Task instructions:
The expected answer comprises all lines from the entries that contain the string "slowest".
---------- Given information
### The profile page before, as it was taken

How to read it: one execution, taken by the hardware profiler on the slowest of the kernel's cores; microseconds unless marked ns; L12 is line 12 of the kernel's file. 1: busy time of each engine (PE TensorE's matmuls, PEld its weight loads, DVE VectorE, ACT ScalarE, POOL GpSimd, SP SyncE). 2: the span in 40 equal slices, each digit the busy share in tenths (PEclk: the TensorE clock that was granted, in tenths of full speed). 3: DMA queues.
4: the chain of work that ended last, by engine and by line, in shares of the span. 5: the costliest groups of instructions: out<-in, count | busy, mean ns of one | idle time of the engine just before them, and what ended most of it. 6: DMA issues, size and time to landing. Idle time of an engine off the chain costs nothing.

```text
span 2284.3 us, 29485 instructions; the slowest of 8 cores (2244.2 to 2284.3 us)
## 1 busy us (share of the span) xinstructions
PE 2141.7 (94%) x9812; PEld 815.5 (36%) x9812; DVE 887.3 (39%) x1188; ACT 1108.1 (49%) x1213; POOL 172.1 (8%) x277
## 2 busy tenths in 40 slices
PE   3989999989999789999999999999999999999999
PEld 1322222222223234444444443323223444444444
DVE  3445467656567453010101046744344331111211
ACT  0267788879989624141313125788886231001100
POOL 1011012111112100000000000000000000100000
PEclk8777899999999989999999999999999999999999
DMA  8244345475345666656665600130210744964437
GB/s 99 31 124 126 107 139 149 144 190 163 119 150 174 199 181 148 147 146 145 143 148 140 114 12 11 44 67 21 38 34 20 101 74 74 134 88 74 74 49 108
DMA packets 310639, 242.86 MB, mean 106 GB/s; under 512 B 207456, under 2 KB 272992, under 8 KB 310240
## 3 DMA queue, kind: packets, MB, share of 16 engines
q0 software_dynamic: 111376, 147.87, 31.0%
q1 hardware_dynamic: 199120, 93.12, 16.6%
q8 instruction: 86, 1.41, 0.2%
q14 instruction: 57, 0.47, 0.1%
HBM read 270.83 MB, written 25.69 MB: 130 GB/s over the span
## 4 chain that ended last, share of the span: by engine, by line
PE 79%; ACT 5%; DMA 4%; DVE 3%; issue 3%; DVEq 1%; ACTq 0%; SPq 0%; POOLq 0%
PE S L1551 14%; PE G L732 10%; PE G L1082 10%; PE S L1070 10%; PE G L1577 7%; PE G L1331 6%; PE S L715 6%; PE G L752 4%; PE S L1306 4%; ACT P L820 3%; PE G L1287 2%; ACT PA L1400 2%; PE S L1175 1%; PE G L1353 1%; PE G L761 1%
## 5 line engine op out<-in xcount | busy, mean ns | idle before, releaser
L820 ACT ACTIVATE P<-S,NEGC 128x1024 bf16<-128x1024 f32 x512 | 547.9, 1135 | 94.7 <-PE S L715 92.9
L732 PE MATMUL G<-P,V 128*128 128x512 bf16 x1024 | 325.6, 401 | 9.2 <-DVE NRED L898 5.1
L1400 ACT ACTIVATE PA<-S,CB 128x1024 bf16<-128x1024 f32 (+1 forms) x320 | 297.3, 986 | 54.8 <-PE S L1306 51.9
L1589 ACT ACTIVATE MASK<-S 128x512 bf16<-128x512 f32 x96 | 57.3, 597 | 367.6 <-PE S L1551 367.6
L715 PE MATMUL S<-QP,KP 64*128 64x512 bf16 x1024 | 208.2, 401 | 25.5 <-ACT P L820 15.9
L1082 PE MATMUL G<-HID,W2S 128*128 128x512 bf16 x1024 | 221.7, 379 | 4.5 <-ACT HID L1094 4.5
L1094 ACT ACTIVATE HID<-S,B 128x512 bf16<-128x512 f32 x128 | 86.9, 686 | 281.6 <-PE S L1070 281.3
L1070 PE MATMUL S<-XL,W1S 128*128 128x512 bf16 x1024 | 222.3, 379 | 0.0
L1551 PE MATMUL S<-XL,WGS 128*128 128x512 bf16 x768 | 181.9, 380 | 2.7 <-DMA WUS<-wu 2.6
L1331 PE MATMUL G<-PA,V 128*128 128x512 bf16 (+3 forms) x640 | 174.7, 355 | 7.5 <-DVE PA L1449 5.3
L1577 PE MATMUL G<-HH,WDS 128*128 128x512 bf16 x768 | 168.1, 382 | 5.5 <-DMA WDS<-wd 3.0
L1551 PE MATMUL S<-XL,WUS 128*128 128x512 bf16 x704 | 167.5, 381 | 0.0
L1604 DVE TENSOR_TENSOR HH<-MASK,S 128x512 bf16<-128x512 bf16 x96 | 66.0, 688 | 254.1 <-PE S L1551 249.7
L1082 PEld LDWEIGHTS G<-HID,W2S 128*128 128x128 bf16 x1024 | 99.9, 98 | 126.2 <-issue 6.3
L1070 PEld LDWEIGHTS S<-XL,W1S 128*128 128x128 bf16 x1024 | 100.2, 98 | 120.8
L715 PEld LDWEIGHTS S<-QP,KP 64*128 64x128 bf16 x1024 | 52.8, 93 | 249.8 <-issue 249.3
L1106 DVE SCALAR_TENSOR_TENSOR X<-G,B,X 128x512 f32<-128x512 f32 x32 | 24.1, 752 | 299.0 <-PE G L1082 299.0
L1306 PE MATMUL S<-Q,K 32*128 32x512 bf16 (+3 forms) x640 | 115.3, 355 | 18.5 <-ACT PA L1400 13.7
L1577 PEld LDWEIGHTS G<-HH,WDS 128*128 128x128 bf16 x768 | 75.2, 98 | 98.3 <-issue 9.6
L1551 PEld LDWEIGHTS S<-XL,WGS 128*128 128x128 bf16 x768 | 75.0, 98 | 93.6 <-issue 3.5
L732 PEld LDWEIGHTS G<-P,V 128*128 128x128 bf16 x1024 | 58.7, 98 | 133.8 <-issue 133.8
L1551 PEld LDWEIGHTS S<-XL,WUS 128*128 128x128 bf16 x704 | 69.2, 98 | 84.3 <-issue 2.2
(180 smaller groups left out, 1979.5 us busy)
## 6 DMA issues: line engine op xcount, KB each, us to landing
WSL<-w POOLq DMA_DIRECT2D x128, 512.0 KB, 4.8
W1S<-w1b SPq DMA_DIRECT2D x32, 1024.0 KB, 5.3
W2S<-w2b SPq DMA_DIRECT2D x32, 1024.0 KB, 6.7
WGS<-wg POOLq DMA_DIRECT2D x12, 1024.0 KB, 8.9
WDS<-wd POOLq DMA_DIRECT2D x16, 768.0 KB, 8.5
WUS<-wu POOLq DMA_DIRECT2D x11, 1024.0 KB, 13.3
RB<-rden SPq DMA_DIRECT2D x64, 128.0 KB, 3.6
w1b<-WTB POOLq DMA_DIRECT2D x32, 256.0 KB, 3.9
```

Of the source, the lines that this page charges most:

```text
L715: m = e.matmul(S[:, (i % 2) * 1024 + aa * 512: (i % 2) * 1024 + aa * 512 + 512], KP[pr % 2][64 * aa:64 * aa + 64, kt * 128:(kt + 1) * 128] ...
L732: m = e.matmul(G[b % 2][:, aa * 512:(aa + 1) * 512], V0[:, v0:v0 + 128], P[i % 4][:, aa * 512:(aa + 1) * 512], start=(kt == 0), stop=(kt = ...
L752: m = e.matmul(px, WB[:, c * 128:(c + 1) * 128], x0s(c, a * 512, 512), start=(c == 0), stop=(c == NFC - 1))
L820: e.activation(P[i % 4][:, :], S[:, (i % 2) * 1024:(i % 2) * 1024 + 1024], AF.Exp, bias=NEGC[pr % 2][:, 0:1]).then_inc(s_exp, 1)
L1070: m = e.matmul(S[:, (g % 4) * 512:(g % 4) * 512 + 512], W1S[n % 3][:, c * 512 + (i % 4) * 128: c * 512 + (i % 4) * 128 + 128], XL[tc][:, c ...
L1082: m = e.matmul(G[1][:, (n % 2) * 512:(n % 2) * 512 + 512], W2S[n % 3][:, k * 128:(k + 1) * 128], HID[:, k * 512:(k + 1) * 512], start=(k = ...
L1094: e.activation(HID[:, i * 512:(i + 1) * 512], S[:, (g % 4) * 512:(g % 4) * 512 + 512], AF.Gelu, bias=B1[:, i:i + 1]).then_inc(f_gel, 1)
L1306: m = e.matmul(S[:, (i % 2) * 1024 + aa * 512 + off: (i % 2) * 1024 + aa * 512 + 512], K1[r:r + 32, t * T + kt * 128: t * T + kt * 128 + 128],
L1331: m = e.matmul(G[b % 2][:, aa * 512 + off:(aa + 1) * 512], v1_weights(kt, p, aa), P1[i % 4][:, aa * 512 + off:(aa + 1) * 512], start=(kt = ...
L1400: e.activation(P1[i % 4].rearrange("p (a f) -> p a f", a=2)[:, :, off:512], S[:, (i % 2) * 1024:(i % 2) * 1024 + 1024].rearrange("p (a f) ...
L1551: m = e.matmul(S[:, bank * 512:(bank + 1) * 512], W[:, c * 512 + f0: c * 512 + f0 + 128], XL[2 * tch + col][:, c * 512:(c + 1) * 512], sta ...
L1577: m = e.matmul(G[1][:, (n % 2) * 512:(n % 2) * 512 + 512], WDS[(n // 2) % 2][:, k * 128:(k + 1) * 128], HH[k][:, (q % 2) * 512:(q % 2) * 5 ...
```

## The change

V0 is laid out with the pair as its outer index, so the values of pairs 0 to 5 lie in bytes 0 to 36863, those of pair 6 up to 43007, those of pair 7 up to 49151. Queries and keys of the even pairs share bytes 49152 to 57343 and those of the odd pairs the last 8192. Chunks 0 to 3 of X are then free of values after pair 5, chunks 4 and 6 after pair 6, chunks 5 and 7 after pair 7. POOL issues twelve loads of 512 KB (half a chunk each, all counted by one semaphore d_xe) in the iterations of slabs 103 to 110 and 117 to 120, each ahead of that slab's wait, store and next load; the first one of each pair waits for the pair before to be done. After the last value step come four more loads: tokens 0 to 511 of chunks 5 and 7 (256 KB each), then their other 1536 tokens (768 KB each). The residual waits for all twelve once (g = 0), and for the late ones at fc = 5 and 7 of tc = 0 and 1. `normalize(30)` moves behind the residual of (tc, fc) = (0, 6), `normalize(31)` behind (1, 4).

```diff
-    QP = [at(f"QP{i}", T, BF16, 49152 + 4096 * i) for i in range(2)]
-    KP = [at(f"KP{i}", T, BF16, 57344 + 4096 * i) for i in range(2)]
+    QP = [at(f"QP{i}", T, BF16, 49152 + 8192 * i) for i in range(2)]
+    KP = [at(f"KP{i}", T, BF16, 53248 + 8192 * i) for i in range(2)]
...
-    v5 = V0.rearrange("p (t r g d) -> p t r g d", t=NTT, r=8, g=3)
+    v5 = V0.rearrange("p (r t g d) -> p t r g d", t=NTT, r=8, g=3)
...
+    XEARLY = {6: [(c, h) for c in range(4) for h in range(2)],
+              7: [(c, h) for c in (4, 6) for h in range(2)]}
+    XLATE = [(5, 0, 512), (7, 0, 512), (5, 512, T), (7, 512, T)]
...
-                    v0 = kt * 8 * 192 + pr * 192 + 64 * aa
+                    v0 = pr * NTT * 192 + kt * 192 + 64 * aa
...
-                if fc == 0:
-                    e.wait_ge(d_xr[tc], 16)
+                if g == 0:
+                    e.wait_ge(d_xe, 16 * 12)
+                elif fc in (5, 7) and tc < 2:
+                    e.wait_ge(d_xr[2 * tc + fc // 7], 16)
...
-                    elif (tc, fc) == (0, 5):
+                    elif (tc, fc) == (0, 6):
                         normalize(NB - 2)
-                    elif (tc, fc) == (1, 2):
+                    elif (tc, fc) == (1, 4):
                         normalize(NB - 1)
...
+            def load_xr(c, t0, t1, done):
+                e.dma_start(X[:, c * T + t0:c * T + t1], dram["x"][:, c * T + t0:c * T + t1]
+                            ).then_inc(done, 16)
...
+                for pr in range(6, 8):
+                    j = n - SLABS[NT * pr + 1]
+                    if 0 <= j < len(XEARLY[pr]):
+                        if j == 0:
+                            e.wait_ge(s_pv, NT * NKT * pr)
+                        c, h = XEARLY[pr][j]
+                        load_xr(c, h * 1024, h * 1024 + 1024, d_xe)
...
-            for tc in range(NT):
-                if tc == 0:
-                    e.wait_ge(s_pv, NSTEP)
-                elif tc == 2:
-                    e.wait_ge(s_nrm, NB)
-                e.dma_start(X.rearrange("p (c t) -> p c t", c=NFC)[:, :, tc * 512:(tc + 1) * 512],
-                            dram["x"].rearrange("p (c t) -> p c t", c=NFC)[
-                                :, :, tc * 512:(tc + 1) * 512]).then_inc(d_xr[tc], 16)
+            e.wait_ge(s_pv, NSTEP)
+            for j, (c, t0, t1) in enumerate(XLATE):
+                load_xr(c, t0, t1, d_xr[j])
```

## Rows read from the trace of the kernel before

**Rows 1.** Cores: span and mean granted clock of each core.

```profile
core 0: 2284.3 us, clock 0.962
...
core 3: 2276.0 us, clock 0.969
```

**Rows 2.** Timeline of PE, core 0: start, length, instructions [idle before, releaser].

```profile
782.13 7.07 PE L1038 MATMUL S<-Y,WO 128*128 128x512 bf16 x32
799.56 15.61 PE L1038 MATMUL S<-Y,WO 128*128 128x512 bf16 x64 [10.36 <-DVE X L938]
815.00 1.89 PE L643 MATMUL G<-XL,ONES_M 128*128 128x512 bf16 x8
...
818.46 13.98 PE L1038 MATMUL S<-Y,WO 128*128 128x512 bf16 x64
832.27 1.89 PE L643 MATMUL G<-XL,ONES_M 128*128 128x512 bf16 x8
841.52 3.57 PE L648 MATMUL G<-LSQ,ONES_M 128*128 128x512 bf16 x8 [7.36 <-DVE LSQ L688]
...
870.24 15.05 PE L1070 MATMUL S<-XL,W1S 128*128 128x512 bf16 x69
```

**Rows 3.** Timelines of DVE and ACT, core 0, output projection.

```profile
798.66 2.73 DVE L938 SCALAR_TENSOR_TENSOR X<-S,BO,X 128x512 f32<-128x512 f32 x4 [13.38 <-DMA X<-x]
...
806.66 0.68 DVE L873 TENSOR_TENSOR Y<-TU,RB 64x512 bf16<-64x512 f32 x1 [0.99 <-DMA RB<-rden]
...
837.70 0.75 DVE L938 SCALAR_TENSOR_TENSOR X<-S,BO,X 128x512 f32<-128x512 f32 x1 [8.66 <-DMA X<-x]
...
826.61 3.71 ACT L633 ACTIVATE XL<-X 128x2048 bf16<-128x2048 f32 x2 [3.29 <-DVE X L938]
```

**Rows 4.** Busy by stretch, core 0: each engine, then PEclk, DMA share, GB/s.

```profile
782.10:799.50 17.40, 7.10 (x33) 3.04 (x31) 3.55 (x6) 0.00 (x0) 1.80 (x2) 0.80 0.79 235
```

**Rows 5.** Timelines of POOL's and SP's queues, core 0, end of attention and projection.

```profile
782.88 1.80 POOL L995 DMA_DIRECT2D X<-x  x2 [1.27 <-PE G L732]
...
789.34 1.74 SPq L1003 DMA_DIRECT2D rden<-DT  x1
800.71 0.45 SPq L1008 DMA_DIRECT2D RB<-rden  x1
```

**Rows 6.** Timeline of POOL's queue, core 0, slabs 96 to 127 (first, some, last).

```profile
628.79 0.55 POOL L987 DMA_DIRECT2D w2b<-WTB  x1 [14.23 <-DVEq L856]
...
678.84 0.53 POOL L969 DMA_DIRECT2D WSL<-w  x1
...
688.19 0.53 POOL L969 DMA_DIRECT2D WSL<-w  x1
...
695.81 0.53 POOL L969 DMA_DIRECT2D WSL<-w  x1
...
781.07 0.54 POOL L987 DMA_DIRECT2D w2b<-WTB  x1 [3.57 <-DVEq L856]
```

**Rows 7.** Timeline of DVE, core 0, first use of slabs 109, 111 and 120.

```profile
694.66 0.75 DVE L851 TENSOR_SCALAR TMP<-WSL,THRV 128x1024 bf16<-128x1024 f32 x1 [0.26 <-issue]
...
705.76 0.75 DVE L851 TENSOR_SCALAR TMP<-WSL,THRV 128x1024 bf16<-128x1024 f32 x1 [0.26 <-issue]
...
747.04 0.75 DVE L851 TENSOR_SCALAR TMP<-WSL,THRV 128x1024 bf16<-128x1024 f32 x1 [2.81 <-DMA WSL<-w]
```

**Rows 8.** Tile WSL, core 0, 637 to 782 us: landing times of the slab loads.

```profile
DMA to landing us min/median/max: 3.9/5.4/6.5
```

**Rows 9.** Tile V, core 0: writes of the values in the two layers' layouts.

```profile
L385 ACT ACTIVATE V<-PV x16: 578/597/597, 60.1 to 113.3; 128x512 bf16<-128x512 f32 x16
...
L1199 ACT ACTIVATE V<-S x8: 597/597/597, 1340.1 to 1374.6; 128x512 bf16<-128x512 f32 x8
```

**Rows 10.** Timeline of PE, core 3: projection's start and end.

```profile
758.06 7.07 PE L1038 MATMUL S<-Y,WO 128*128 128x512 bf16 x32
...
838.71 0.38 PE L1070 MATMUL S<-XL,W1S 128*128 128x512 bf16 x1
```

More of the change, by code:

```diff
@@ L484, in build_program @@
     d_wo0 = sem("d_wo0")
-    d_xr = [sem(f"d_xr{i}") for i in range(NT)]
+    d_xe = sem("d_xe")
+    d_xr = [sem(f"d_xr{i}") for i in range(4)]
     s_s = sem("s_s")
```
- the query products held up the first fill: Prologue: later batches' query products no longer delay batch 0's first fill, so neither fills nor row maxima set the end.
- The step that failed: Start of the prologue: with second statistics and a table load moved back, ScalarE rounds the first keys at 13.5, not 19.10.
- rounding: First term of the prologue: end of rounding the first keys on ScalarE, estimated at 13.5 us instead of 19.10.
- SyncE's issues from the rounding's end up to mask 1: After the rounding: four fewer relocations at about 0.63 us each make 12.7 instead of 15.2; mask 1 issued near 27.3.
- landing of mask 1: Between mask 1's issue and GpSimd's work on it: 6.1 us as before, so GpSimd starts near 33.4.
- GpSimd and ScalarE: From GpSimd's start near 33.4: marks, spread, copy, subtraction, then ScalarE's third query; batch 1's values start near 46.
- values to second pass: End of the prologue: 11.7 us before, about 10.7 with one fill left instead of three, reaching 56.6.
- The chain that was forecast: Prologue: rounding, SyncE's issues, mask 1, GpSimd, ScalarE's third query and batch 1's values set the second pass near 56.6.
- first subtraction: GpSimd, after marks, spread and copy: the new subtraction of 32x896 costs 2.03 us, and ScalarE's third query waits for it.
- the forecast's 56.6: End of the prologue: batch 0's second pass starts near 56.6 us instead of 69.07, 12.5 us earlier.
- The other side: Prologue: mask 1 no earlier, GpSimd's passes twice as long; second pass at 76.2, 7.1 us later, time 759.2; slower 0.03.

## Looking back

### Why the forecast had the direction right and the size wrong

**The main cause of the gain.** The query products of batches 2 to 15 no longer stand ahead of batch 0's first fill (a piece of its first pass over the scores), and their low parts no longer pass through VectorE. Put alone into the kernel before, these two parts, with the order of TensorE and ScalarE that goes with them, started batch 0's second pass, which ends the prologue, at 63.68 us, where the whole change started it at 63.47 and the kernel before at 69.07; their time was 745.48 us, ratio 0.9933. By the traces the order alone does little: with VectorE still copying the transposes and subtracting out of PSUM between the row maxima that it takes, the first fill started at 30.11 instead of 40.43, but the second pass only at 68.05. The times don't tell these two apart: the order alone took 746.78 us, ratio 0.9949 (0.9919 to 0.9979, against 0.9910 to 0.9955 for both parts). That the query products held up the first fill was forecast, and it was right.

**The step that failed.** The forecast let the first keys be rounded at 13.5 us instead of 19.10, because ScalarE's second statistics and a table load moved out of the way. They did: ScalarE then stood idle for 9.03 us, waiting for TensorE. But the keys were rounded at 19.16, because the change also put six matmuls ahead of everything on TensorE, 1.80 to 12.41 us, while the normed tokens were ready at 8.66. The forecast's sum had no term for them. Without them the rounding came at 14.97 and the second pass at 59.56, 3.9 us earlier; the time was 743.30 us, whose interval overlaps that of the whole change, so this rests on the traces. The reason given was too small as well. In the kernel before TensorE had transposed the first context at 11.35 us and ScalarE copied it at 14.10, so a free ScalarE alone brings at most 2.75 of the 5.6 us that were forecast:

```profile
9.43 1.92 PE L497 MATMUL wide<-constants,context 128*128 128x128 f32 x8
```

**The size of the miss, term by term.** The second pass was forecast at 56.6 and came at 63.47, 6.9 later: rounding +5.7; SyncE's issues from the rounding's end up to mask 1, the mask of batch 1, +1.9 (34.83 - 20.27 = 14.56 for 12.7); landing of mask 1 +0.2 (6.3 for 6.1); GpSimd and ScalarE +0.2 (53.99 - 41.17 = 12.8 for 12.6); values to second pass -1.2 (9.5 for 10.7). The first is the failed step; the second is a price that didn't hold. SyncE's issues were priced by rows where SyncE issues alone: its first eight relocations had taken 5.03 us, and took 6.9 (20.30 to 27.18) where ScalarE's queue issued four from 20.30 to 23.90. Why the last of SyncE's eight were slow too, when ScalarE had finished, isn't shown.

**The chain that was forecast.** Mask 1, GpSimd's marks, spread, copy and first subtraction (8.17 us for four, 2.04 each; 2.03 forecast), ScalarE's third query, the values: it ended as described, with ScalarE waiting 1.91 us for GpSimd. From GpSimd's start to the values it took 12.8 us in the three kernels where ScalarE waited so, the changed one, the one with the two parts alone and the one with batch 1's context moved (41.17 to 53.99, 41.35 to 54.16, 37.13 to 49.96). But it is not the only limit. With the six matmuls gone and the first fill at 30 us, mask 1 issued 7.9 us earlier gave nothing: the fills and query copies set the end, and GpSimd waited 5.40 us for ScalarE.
--------------------
Response to the exercise:
How to read it: one execution, taken by the hardware profiler on the slowest of the kernel's cores; microseconds unless marked ns; L12 is line 12 of the kernel's file. 1: busy time of each engine (PE TensorE's matmuls, PEld its weight loads, DVE VectorE, ACT ScalarE, POOL GpSimd, SP SyncE). 2: the span in 40 equal slices, each digit the busy share in tenths (PEclk: the TensorE clock that was granted, in tenths of full speed). 3: DMA queues.
span 2284.3 us, 29485 instructions; the slowest of 8 cores (2244.2 to 2284.3 us)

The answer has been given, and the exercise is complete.